#1 2011-02-28 19:31:53

ab
Administrator
From: France
Registered: 2010-06-21
Posts: 14,660
Website

BATCH sequences for adding/updating/deleting records

I've added some new TSQLRestClientURI methods to implement BATCH sequences to speed up database modifications: after a call to BatchStart, database modification statements are added to the sequence via BatchAdd/BatchUpdate/BatchDelete, then all statments are sent as once to the remote server via BatchSend - this is MUCH faster than individual calls to Add/Update/Delete in case of a slow remote connection (typically HTTP over Internet).

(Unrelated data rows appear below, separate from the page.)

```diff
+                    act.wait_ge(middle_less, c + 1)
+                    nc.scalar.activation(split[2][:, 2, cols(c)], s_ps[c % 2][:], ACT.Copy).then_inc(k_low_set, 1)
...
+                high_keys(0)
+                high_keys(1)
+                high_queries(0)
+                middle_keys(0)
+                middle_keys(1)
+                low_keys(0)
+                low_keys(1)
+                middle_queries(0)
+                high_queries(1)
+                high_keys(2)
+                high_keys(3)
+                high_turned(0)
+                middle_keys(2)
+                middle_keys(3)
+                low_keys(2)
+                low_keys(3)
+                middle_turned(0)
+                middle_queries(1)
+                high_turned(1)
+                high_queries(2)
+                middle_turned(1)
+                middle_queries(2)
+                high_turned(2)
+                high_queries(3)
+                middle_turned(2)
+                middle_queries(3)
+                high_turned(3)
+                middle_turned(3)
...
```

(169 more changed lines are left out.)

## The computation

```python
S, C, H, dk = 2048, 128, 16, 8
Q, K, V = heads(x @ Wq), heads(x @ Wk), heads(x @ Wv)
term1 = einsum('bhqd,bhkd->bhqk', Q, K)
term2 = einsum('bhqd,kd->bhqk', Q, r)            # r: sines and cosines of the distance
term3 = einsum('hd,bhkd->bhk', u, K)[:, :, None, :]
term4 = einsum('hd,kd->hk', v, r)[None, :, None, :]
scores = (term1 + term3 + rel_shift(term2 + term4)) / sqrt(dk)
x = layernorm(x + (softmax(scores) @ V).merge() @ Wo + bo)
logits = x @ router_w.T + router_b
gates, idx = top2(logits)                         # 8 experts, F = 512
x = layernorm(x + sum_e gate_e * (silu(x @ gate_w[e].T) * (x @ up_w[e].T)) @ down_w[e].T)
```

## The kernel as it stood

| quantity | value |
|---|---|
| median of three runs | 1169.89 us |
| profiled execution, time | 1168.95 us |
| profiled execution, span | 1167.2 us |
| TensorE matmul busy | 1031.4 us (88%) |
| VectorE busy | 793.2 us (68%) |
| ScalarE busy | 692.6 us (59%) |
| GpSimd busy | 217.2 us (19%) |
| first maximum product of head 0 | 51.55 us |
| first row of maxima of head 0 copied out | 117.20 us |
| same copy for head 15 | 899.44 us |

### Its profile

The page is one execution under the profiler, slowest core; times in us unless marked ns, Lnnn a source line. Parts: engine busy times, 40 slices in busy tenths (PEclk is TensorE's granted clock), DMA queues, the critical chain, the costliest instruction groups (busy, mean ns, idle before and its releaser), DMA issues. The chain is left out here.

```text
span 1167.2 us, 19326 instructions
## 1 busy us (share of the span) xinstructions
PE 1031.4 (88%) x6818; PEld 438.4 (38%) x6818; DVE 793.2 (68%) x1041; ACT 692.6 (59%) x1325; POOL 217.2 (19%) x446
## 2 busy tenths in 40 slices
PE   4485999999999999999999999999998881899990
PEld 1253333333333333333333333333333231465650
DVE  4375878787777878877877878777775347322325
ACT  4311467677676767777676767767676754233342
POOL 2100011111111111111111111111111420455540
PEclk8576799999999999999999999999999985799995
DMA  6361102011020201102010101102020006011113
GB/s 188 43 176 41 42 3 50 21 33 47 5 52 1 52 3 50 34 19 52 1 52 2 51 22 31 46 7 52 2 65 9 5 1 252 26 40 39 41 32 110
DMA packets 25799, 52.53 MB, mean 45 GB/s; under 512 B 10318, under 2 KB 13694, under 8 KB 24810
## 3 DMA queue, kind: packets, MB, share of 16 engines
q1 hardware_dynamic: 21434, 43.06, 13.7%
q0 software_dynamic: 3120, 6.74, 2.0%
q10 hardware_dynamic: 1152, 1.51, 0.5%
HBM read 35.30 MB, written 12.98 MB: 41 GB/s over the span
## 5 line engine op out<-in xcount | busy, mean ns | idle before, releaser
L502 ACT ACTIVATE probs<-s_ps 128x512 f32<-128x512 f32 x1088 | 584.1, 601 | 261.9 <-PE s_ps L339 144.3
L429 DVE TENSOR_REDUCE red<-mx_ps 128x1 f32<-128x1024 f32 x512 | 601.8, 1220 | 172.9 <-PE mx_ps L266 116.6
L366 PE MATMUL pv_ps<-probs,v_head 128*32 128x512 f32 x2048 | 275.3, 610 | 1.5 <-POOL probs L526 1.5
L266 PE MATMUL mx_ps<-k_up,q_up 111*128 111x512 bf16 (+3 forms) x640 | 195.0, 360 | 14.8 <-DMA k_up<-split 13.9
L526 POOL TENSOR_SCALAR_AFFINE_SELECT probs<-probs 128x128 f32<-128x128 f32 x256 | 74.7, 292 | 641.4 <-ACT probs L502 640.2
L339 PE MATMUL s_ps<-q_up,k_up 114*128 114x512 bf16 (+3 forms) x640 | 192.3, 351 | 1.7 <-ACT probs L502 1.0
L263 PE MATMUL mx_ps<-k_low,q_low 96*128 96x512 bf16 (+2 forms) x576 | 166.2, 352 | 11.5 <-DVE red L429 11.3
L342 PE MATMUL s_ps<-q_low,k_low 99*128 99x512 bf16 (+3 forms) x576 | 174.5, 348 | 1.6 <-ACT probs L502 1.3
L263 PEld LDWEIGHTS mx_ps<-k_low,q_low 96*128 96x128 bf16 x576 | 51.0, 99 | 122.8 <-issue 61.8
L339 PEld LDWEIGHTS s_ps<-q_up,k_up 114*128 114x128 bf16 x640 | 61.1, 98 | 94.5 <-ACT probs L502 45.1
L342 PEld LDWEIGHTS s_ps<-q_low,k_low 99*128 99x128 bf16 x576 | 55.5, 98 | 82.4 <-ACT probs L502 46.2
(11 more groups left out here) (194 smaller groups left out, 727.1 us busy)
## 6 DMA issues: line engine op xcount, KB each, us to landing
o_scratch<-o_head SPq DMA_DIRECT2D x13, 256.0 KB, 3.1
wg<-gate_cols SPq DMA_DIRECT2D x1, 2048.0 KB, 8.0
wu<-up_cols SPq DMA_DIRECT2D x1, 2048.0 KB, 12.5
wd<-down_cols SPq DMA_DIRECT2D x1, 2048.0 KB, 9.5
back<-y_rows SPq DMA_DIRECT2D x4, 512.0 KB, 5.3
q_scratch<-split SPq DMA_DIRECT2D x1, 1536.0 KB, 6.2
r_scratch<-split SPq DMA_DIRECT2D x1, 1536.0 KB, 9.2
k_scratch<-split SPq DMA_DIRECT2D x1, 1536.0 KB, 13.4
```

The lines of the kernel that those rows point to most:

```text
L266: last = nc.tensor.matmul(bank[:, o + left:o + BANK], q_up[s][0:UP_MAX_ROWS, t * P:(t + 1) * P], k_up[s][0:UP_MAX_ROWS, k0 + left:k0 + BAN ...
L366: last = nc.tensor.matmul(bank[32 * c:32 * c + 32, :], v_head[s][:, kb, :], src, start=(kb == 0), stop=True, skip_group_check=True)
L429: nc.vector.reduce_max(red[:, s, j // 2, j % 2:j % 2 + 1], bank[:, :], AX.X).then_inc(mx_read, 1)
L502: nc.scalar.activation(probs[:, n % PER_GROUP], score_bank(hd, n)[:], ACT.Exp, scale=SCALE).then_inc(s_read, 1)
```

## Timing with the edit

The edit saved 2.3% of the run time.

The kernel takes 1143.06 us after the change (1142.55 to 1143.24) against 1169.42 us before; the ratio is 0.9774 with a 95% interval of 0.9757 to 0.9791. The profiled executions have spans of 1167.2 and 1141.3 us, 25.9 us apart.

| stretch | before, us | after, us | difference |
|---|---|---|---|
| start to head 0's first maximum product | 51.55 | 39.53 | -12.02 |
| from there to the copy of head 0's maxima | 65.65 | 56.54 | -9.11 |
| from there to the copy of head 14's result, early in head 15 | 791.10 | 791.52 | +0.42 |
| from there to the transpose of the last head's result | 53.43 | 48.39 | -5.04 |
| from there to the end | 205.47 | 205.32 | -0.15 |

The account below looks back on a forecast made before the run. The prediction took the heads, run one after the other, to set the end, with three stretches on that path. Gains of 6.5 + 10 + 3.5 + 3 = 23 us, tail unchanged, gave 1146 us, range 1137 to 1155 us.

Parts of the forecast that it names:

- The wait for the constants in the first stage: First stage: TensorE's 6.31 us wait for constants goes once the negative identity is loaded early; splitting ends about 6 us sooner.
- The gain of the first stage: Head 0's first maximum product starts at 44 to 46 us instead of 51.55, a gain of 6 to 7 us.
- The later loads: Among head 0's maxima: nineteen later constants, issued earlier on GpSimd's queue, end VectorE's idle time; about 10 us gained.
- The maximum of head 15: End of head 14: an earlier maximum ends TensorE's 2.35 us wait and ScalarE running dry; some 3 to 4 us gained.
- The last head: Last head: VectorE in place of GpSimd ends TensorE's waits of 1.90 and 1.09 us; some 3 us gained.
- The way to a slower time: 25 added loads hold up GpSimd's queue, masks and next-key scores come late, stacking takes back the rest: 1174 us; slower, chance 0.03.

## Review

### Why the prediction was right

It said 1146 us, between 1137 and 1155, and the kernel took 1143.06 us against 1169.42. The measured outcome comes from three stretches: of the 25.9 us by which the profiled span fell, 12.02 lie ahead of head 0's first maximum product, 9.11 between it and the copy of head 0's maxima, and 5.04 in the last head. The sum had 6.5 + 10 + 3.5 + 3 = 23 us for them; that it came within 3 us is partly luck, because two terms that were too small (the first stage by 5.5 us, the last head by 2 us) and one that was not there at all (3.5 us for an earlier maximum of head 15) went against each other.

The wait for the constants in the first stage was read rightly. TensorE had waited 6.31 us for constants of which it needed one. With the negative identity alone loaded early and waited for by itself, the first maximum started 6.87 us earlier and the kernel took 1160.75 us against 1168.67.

Normal Add/Update/Delete method calls require a back and forth flow to then from the remote server.
In case of a remote connexion via the Internet (or a slow network), you could have some 100 ms of latency: it's just the "ping" timing, i.e. the time spent for your IP packet to go to the server, then back to you.
If you are making a number of such calls (e.g. add 1000 records), you'll have 100*1000 ms = 100 s = 1:40 min just because of this network latency!

The BATCH sequence allows you to regroup those statements into just ONE remote call.
Internally, it builds a JSON stream, then post this stream at once to the server.
Then the server answer at once, after having performed the modifications.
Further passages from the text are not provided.